───── Records supplied ─────

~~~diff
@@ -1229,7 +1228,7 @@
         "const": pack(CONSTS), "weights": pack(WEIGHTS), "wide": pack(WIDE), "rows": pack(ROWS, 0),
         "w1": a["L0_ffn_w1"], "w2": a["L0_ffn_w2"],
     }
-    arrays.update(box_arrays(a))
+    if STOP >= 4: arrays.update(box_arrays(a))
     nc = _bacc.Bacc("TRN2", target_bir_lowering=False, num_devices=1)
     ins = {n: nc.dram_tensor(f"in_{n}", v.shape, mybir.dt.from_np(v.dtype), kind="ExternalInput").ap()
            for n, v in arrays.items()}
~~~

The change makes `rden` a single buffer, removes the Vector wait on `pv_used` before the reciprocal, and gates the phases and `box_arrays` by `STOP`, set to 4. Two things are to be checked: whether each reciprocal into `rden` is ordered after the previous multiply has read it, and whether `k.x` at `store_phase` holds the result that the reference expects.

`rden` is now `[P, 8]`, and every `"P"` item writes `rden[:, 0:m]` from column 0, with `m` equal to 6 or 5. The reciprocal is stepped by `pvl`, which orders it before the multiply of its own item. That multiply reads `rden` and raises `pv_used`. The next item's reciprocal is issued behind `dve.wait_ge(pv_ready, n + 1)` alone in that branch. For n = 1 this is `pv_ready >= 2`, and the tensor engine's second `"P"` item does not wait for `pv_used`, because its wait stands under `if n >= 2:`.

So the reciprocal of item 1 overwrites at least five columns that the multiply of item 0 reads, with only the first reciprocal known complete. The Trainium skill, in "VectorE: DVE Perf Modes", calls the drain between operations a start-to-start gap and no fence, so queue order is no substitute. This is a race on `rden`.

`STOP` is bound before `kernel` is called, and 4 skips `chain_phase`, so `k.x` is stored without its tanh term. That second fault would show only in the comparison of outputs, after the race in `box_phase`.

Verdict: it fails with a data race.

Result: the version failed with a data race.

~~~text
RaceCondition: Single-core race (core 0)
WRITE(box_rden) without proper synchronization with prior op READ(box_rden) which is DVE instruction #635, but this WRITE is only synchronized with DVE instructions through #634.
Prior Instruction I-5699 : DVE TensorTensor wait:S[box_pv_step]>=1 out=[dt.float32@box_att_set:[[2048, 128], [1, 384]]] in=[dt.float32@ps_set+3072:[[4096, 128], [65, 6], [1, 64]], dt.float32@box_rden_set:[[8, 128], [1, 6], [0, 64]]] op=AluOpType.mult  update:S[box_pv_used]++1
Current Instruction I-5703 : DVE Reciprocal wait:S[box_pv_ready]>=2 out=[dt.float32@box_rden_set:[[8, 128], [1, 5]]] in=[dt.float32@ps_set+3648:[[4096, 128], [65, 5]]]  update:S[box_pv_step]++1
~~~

─────

- [Assignment]:
Copy exactly. The range runs from the line containing "Prior Instruction I-5699" through the last line of the data.

- [Solution to this task]:
Prior Instruction I-5699 : DVE TensorTensor wait:S[box_pv_step]>=1 out=[dt.float32@box_att_set:[[2048, 128], [1, 384]]] in=[dt.float32@ps_set+3072:[[4096, 128], [65, 6], [1, 64]], dt.float32@box_rden_set:[[8, 128], [1, 6], [0, 64]]] op=AluOpType.mult  update:S[box_pv_used]++1
Current Instruction I-5703 : DVE Reciprocal wait:S[box_pv_ready]>=2 out=[dt.float32@box_rden_set:[[8, 128], [1, 5]]] in=[dt.float32@ps_set+3648:[[4096, 128], [65, 5]]]  update:S[box_pv_step]++1
~~~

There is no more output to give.